Work order >> Could you copy each line of the entries that contains "keep"?

Data under study >>

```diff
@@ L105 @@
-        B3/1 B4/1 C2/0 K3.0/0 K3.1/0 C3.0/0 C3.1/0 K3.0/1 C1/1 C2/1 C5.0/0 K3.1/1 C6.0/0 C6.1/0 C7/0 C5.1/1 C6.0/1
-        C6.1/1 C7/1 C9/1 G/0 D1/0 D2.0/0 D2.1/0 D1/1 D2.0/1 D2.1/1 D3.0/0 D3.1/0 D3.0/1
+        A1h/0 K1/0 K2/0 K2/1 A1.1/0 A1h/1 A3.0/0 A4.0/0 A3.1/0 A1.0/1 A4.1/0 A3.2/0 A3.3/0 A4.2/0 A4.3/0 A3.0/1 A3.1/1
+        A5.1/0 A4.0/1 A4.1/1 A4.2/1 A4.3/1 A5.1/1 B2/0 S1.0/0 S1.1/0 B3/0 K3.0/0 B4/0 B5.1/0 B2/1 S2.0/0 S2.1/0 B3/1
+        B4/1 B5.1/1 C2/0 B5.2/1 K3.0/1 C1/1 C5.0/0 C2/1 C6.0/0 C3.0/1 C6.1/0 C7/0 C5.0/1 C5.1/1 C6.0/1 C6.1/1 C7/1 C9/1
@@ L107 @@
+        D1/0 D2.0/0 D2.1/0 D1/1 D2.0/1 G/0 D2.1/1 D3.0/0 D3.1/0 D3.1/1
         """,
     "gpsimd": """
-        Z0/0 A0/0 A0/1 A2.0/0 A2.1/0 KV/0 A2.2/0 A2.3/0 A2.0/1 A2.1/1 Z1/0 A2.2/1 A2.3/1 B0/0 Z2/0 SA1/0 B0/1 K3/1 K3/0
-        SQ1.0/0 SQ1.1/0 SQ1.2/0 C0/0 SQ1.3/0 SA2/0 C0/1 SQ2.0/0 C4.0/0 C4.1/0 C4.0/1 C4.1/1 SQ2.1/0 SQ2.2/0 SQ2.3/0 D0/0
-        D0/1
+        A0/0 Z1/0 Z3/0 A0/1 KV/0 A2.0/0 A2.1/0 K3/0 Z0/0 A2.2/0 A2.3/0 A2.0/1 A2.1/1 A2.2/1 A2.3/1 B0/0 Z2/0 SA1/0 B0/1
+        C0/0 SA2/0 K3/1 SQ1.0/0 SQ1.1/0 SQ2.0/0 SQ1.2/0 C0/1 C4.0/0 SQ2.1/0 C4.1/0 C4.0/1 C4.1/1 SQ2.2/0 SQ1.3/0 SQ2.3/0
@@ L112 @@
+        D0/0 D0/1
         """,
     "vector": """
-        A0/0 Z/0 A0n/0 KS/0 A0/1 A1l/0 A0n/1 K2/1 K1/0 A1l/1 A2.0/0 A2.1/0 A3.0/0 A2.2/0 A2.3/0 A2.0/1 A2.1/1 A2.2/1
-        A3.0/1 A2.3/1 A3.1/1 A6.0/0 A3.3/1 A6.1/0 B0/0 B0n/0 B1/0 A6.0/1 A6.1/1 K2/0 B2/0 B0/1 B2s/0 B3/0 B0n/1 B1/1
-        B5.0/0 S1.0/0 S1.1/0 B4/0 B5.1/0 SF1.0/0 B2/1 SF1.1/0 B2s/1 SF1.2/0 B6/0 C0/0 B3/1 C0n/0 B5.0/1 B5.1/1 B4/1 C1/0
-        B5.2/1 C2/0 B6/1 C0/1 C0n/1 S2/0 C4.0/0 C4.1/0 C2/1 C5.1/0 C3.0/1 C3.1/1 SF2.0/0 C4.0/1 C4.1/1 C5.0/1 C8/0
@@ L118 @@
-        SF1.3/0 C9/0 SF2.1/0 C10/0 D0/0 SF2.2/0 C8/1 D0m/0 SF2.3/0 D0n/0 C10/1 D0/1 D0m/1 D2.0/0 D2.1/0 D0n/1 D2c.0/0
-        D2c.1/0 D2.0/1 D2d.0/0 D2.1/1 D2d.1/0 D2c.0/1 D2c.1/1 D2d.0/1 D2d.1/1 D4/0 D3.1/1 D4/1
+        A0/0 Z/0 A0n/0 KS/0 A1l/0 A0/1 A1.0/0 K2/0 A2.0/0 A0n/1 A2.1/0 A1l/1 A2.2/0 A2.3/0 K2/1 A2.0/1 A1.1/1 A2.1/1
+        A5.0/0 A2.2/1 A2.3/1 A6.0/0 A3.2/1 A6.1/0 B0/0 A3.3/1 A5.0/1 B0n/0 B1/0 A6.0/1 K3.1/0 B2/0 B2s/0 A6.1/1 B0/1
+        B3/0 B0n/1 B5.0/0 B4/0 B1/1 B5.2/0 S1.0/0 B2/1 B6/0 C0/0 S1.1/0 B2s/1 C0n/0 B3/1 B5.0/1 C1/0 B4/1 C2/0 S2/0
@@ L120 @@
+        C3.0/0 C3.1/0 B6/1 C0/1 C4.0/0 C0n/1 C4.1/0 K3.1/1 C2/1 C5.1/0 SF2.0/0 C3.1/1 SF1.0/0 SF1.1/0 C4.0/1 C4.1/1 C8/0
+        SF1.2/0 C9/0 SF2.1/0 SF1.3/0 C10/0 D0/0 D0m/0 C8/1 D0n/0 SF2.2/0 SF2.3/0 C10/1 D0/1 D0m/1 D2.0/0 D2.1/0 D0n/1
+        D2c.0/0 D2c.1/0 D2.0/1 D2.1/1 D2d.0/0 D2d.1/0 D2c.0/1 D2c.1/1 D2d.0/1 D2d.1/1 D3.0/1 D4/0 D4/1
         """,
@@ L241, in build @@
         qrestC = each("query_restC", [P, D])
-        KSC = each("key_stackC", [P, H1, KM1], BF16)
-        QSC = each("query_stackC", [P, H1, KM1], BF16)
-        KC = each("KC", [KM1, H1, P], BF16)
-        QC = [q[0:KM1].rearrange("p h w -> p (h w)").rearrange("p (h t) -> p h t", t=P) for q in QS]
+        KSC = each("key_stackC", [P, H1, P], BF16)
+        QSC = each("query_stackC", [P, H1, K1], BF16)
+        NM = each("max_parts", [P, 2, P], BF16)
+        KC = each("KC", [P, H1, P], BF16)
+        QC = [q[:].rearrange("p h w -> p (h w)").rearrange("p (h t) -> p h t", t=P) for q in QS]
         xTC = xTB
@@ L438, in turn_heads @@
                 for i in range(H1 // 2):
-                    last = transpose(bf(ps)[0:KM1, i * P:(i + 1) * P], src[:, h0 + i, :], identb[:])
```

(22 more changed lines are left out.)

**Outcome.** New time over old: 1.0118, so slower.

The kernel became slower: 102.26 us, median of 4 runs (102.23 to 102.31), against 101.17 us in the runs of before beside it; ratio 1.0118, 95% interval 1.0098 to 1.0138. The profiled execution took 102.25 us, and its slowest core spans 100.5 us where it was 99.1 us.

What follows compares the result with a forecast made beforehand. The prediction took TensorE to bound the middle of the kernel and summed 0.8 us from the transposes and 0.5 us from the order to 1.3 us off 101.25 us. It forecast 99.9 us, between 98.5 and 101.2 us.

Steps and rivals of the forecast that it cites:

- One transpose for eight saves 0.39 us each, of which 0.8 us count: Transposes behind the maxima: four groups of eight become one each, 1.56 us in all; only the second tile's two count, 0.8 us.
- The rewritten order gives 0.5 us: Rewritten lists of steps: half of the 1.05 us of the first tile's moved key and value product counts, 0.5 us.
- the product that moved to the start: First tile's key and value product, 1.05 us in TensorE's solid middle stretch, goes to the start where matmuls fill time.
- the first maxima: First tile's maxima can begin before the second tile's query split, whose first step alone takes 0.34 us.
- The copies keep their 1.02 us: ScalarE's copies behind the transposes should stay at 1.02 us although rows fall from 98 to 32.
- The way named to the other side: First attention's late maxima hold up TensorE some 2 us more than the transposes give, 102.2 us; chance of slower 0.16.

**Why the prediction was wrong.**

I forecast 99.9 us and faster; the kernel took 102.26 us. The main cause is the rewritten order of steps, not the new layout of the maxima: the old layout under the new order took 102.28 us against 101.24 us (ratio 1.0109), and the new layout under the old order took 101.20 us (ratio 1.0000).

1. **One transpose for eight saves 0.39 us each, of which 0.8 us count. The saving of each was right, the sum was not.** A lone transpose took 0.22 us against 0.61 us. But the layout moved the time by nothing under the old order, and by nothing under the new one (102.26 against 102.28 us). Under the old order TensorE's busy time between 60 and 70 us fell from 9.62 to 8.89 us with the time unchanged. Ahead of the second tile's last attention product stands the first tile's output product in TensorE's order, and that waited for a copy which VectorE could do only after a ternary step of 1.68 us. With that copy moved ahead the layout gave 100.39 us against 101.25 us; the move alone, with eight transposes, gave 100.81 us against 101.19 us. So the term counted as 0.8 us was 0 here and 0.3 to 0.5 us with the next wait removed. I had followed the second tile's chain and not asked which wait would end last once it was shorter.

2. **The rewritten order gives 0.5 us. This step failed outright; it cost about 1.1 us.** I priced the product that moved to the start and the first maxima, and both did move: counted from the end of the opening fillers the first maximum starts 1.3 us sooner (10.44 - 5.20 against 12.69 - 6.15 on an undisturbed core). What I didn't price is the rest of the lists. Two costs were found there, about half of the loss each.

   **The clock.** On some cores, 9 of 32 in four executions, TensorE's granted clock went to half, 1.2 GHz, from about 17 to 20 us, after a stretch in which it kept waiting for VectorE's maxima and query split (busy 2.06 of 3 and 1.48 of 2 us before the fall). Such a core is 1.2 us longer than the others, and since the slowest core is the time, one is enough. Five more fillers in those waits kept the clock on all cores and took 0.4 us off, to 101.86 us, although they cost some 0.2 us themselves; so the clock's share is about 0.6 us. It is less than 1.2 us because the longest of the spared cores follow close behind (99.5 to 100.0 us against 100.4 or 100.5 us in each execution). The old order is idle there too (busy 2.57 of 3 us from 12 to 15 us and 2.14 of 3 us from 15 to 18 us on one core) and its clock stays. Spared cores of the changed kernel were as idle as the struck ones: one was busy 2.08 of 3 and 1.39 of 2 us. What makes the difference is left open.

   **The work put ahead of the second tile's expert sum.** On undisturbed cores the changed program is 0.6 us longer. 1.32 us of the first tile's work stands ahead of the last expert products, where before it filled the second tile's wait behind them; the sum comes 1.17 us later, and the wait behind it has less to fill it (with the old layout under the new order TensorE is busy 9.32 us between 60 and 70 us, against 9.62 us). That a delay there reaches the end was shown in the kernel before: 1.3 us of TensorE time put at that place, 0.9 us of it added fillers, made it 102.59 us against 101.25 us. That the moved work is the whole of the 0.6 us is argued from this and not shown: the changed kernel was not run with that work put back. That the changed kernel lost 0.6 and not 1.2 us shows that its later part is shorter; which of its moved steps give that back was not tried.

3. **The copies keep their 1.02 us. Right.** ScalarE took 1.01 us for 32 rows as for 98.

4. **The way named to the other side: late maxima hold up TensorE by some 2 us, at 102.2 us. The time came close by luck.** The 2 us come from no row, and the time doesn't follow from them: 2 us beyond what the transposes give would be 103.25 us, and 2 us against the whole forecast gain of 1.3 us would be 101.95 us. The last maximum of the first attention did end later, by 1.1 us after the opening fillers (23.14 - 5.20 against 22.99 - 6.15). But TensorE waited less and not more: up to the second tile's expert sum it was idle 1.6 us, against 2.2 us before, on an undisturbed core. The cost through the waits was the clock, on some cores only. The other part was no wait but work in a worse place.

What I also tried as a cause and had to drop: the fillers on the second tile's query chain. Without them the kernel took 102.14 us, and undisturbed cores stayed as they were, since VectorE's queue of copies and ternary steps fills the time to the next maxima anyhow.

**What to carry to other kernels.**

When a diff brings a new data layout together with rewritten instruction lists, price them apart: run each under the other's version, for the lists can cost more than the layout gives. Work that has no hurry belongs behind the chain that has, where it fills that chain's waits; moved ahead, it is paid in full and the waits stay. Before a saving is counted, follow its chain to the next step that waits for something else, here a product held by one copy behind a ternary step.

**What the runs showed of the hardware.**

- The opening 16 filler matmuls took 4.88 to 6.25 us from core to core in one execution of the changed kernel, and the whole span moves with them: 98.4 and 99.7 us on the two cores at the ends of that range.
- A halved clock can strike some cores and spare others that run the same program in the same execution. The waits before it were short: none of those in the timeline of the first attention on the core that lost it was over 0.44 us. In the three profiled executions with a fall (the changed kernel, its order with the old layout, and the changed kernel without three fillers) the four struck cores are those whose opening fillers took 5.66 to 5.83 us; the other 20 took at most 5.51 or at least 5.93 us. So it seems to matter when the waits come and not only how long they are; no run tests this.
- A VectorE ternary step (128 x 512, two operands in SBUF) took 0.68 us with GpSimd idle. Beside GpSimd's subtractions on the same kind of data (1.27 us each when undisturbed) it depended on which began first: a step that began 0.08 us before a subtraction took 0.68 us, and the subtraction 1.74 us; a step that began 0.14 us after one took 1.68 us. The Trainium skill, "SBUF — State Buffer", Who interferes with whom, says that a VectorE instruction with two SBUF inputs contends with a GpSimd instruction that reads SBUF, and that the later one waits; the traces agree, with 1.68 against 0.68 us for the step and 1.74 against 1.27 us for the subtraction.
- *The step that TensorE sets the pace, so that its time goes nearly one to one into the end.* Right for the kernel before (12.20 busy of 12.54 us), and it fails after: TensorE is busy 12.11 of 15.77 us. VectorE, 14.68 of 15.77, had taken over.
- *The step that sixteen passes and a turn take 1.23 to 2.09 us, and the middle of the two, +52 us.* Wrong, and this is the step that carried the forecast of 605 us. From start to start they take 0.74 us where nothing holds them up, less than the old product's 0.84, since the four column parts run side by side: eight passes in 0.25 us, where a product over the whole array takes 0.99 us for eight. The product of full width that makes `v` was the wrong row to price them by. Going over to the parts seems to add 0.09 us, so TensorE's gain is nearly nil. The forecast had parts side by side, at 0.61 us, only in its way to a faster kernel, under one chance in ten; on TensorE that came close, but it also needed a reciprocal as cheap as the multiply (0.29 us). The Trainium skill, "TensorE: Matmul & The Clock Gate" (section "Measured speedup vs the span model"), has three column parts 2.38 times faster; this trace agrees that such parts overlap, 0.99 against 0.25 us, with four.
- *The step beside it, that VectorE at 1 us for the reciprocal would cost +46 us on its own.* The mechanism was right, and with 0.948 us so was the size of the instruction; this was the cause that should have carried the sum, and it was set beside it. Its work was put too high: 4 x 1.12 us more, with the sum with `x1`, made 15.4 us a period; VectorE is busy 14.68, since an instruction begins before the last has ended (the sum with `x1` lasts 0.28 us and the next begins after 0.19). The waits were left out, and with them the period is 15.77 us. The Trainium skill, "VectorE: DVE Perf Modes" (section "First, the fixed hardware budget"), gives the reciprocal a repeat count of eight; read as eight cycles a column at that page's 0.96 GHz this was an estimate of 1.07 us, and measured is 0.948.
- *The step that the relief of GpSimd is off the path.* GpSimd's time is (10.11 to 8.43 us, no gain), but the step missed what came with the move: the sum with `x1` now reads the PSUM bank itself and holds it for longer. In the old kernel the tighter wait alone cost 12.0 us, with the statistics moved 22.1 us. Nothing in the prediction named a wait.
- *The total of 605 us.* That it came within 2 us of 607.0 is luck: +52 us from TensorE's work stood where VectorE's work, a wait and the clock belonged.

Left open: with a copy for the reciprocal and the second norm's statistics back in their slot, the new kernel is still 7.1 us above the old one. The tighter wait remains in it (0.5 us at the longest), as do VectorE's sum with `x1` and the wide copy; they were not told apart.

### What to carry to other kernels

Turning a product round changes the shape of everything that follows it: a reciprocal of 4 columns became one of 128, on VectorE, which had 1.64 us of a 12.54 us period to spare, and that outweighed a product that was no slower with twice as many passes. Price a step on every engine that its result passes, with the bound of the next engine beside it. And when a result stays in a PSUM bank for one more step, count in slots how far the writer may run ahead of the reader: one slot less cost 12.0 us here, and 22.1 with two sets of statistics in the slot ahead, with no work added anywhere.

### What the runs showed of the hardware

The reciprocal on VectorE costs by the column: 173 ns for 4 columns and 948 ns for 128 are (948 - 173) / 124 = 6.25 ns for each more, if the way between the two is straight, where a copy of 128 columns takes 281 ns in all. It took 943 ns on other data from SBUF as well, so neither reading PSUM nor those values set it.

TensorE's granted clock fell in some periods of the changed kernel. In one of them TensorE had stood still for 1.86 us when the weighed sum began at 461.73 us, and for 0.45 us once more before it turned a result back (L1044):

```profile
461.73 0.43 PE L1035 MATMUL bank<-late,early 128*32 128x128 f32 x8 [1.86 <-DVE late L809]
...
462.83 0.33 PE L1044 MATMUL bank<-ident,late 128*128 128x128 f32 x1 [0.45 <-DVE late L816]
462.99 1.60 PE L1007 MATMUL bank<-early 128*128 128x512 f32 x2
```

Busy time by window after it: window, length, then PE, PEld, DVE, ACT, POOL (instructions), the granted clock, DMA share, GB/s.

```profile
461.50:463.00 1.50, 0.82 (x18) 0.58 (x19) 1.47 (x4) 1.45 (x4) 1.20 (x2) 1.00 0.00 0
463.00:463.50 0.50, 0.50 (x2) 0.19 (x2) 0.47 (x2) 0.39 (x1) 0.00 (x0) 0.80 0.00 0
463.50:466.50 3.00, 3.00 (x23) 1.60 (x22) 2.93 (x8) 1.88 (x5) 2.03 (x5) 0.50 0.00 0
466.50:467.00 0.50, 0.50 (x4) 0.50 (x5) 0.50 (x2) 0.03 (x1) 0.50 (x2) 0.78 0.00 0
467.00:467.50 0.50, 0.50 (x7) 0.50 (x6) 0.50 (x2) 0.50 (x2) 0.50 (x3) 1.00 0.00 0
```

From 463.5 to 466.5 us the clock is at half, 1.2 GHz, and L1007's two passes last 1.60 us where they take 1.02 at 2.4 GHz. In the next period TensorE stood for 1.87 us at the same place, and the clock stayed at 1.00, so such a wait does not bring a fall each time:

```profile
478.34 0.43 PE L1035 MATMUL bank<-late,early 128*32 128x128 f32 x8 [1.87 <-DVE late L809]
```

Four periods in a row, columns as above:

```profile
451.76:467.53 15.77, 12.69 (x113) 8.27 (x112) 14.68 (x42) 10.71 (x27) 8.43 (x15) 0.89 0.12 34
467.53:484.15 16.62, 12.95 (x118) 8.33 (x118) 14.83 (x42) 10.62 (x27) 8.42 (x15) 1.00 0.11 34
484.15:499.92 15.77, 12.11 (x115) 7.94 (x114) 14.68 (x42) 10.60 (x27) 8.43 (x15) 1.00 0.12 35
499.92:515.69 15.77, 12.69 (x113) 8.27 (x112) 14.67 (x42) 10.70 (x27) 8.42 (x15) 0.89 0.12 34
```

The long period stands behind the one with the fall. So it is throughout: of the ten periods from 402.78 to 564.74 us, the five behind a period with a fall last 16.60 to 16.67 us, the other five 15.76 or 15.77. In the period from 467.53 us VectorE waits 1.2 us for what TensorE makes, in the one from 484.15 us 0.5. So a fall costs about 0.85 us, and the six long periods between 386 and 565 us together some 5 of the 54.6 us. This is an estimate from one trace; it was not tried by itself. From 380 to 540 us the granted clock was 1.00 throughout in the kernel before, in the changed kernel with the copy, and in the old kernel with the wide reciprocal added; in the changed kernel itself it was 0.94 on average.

Answer box >>
- The copies keep their 1.02 us: ScalarE's copies behind the transposes should stay at 1.02 us although rows fall from 98 to 32.
3. **The copies keep their 1.02 us. Right.** ScalarE took 1.01 us for 32 rows as for 98.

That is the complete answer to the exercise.